8.1) The ability to execute programs remotely.
 The code to be executed on a computer should be present there before anything 
can happen. Some distributed systems transfer executable code from machine to
machine and then execute it. This is a problem in heterogeneous systems. To
overcome it, the source of programs can be sent to a remote computer and
compiled, and then executed there. Another way is to send an intermediate form
of the program (see the Java language). 

 The easiest way is to place the programs 'by hand' in computers they are
needed. Now one could start them on different machines manually, or (s)he 
could use the UNIX 'rsh' to do the same thing remotely.

8.2) The ability to synchronize with remote processes.
 Different programs should make sure they access shared data at proper times.
This requires knowledge about other programs. Doing this usually needs some 
data exchanges. That is why many people consider synchronization as a special
form of data exchange (see 8.3). The important thing here is not to make the
synchronization an expensive operation. Remember that synchronization is not
our goal, It is an overhead. Distributed programmers should always use
techniques that results in the minimum amount of data transfer. That is why
using methods like test and set is not very attractive. Semaphores are a very
good solution.

8.3) The ability to distribute the data needed by various remote processes and
to gather the processed information.
 This also should be done with the least amount of overhead: exchange only 
the data needed, and only at the right time. The other thing to consider is 
the effort put by programmer to do the exchange. The best thing would be to 
relieve the programmer of knowing about machines and network addresses and use 
logical means to identify computers which need data.

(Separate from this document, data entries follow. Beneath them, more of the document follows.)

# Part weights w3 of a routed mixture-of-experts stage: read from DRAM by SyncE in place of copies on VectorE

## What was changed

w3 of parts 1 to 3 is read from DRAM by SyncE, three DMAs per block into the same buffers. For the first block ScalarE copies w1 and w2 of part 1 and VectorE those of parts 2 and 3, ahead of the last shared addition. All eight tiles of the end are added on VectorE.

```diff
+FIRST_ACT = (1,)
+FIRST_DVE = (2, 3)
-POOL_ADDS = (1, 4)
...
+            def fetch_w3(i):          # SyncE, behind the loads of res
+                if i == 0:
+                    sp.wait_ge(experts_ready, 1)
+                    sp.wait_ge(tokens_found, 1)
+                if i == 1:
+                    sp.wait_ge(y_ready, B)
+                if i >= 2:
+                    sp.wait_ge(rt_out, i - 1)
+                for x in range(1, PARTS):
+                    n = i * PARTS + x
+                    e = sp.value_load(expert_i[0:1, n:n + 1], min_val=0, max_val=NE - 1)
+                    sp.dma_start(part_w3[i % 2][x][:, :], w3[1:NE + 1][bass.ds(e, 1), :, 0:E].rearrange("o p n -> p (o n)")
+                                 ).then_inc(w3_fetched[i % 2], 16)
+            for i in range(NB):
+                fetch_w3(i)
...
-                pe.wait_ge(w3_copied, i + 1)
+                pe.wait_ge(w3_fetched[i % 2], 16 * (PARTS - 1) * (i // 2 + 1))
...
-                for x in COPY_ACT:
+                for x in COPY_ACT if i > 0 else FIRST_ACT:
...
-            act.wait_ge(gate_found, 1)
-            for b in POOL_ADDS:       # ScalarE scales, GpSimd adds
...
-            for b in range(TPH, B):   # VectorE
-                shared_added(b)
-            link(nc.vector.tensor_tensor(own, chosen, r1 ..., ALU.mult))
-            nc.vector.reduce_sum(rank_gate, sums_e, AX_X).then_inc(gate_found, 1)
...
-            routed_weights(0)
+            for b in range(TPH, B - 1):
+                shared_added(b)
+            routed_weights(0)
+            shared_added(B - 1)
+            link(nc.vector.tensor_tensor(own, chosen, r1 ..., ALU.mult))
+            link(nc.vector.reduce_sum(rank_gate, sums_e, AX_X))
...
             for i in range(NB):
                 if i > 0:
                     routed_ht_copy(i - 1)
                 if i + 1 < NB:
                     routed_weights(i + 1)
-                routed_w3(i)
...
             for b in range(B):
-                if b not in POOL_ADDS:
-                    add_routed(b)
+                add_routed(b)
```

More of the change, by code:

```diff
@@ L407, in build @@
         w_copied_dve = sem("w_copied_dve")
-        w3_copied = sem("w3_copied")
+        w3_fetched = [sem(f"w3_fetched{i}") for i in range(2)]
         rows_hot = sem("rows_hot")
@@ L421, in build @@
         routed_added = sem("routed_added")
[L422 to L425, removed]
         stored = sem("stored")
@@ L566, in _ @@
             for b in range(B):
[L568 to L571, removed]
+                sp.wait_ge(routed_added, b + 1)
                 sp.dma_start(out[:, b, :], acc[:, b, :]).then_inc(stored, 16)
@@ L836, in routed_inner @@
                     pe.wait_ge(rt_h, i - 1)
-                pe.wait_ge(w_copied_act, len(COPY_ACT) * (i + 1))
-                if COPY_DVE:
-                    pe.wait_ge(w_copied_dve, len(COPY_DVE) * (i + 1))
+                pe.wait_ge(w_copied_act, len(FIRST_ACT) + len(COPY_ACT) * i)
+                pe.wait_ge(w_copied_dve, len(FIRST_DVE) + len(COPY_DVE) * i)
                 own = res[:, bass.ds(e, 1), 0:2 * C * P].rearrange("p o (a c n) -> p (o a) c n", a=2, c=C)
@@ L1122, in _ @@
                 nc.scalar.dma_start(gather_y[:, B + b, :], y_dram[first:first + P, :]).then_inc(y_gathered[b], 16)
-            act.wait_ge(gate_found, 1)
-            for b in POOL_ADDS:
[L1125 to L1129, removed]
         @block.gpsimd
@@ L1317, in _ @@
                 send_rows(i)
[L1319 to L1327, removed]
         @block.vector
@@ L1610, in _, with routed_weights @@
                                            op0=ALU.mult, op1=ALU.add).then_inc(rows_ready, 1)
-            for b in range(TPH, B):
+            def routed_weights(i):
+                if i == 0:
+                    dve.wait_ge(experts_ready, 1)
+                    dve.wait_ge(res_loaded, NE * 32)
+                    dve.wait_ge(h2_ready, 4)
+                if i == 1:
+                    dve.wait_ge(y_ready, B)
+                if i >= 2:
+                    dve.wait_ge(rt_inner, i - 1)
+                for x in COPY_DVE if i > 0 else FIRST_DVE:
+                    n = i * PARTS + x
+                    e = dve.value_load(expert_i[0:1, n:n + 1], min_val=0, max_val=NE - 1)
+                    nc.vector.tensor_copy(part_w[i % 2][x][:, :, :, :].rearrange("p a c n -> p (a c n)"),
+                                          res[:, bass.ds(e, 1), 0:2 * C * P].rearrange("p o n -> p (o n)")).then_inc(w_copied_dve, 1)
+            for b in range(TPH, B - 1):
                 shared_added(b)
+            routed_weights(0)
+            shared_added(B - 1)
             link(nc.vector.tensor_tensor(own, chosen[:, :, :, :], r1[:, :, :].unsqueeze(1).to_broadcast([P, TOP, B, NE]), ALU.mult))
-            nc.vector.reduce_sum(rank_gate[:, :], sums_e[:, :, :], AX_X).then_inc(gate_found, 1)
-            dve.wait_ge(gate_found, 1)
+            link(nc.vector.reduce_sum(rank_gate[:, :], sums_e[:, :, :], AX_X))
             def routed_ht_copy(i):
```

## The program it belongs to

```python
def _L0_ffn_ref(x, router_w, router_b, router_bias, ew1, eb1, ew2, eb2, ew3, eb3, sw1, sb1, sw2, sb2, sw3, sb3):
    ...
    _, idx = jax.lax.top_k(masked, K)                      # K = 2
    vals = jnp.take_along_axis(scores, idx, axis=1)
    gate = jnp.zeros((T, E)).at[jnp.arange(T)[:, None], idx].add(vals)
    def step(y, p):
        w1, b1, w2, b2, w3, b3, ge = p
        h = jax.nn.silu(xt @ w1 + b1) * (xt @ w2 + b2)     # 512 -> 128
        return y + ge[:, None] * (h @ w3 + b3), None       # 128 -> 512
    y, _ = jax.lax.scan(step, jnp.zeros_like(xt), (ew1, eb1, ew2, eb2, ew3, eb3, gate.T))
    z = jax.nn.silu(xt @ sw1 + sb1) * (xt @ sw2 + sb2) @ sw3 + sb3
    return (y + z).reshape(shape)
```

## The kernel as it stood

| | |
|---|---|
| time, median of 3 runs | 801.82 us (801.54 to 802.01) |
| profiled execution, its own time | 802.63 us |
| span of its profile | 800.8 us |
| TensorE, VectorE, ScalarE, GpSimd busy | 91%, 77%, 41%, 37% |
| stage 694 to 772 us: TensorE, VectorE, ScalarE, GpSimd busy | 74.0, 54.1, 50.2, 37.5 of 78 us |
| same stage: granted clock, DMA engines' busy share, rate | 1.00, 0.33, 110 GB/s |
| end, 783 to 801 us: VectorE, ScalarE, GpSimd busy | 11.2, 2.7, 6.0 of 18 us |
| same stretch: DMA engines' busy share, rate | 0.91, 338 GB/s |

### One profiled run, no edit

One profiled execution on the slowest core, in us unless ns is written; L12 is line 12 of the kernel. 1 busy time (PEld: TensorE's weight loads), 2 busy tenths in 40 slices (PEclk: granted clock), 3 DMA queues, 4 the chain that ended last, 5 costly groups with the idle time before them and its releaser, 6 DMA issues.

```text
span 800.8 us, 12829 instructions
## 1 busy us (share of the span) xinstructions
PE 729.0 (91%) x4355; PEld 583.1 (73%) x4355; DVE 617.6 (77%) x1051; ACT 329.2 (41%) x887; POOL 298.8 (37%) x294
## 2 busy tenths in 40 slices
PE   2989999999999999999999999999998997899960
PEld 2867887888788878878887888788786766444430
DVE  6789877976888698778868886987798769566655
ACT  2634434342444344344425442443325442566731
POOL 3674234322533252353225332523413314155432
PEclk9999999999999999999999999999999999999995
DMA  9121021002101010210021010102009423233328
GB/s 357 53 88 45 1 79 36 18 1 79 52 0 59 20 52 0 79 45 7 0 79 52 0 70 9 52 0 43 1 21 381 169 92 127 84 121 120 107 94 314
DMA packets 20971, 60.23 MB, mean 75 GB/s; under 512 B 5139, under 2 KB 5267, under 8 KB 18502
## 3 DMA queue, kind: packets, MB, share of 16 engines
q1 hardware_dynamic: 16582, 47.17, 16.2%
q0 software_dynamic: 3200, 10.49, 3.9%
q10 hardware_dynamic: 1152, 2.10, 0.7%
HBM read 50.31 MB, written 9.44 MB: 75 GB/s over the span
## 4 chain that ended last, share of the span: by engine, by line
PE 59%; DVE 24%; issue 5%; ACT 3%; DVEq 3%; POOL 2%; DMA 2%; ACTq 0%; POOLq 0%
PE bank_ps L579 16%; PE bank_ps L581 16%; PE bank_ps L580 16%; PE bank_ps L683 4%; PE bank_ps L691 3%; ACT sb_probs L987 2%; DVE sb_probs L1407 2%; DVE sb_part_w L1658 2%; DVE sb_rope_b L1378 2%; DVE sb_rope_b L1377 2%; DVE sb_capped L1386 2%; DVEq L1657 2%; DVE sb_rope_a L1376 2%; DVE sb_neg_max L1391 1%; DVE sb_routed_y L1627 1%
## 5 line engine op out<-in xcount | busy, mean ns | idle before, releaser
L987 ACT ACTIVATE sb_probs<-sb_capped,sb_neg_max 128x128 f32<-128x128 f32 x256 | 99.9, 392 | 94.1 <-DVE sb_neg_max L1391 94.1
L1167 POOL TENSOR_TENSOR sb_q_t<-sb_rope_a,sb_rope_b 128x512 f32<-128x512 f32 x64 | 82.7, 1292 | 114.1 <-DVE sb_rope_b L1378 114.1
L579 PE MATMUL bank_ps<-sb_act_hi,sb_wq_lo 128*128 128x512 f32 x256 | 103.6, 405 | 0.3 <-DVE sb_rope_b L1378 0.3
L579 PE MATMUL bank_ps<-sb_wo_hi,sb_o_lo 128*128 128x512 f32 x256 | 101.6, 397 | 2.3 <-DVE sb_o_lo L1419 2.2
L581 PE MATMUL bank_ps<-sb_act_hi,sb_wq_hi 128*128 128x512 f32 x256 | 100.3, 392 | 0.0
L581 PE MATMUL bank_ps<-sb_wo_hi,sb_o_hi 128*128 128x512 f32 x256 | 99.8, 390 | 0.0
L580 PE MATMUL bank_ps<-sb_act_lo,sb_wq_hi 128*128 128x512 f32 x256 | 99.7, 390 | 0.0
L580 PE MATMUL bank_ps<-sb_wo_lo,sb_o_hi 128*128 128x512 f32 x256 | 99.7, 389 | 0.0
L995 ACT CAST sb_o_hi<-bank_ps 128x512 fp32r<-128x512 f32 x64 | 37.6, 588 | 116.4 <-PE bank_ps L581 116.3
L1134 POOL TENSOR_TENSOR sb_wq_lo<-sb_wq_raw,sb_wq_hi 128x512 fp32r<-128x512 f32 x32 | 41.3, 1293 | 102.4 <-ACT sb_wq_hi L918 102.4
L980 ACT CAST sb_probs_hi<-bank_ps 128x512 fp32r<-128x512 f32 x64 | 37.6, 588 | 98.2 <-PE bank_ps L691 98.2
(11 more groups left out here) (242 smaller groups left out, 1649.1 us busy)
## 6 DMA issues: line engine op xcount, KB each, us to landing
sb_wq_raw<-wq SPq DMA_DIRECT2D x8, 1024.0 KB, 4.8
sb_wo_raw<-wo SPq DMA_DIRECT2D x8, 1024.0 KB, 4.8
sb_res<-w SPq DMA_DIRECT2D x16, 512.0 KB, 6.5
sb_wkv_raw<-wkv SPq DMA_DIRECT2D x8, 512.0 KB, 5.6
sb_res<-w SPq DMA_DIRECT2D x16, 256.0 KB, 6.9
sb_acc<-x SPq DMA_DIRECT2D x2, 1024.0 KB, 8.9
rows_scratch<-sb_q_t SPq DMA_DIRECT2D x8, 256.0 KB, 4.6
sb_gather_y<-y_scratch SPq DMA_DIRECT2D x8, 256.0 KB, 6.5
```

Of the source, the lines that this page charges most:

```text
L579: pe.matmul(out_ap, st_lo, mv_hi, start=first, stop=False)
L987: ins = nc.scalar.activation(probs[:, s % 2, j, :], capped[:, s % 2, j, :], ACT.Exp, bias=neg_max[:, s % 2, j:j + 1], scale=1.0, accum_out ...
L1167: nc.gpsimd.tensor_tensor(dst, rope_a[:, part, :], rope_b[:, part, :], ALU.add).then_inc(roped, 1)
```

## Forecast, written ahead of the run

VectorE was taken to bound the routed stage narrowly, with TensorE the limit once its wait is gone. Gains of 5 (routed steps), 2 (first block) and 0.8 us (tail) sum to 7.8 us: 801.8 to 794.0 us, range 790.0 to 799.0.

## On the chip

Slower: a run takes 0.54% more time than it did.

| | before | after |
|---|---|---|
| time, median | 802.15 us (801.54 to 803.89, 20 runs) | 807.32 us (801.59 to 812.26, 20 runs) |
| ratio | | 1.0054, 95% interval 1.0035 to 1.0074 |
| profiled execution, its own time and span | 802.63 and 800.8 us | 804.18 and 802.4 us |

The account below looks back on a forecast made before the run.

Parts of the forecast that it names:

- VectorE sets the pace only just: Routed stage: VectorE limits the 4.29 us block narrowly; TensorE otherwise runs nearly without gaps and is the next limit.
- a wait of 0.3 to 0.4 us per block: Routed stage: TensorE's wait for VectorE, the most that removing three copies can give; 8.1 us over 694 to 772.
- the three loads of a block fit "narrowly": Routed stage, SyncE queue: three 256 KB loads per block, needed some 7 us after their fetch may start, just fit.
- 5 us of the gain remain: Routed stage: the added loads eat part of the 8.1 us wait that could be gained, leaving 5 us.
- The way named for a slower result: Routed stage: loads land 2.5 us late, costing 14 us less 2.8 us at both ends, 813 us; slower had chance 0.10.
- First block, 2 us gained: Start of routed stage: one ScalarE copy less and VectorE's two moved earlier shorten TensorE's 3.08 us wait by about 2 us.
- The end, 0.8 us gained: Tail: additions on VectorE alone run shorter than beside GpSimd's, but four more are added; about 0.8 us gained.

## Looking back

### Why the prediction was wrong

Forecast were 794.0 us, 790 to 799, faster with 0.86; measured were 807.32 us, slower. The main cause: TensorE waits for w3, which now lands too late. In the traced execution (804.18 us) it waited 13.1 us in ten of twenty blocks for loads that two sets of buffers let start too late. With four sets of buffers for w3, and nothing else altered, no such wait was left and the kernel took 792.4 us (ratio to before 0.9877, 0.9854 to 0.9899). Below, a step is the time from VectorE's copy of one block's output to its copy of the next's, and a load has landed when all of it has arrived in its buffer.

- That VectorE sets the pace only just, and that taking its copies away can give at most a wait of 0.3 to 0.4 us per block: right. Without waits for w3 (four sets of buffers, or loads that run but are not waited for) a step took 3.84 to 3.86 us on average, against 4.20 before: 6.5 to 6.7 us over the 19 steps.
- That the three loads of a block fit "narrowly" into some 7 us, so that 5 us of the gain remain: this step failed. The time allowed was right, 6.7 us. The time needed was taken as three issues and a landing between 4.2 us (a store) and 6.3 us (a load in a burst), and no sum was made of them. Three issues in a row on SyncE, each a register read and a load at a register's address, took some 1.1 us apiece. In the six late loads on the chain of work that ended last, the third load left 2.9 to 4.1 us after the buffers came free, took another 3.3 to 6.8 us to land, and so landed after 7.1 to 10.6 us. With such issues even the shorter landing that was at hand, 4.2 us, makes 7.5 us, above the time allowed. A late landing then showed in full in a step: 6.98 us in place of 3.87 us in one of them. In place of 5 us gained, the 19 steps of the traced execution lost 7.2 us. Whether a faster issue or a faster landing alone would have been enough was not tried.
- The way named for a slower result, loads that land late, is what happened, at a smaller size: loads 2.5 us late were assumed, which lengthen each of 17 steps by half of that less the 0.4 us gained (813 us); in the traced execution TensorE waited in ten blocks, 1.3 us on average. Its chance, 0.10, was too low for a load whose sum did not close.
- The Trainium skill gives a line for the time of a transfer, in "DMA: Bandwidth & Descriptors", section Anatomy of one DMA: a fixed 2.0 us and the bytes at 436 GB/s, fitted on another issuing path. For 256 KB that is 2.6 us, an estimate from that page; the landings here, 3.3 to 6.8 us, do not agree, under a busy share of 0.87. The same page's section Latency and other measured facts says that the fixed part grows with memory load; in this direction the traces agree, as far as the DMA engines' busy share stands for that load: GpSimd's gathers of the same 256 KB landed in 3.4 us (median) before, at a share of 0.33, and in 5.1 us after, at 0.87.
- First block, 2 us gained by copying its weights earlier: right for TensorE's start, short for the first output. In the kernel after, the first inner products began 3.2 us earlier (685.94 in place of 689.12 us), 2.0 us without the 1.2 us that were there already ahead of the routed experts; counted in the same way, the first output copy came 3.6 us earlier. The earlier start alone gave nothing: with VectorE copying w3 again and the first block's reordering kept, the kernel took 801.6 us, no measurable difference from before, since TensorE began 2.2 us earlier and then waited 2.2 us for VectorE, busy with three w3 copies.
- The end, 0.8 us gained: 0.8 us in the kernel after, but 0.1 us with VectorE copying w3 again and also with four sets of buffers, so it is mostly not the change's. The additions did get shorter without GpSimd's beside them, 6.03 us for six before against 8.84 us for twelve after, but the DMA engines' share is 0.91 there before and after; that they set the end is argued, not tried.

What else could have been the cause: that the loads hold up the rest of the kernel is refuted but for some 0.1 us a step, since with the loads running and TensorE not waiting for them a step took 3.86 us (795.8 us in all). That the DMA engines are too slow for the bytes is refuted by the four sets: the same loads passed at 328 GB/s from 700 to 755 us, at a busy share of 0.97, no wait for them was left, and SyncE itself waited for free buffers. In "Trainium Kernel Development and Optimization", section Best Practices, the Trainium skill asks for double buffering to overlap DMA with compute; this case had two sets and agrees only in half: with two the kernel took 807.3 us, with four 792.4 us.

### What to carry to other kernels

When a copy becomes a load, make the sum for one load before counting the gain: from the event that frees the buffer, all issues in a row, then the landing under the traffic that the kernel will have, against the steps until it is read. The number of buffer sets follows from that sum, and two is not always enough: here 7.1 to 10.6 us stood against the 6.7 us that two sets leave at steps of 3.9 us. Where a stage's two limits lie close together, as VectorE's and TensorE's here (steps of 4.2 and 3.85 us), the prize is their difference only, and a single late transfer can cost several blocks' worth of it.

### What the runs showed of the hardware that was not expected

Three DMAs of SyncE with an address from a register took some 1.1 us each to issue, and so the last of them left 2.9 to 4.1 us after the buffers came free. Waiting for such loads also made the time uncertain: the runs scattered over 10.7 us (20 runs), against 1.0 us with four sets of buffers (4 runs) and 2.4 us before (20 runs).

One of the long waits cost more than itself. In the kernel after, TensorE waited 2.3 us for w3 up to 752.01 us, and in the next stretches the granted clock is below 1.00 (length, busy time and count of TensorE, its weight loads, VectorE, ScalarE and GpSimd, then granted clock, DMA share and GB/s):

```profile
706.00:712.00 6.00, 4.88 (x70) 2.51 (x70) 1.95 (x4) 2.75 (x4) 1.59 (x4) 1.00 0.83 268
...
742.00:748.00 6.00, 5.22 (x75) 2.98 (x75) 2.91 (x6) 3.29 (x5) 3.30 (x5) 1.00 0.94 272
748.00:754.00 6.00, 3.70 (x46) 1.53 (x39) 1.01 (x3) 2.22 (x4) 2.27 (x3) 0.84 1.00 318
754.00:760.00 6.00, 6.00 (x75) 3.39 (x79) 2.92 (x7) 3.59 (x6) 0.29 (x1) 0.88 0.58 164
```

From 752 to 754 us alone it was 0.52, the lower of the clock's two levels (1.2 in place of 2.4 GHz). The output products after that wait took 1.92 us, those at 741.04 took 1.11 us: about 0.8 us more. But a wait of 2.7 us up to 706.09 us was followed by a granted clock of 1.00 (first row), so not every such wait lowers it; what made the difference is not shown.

9.0) Heterogeneous Programming in MCs
 Programming a heterogeneous system involves solving two problems

9.1) The code problem
 Processors can not execute programs that are compiled for other incompatible 
ones. So executing a program on an arbitrary processor in the system may not 
be possible. One solution to this is to make sure that programs are always
run on an appropriate processor. Another way would be using software 
emulation.

9.2) The data problem
 Different processors may interpret data in different ways. Programmers can
not just send their data to any machine. One way to overcome this is to
restrict data exchanges between compatible processors. Another is to change
the data somewhere along the way. 
 
 Data conversion normally requires knowledge about data semantics (their
meaning and the way they are used), which are determined by the programmer. 
It would be difficult for the system software to guess these semantics 
without any help from the programmer. A very straight forward solution would 
be making the programmer responsible for any data conversions. A more complex 
solution is involving the compiler and the OS to convert the data using 
programmer-supplied information.


10.0) DIPC
 DIPC is a system to create a multi computer system from Linux computers on a
TCP or UDP network. It eases the data exchanges and the synchronizations, and 
uses the processor's MMU to provide DSM capabilities. DIPC provides parallelism 
in the program level. The programmer or the user is responsible to invoke 
remote programs in computers with appropriate machine architectures. There
are some basic support for heterogeneous environments.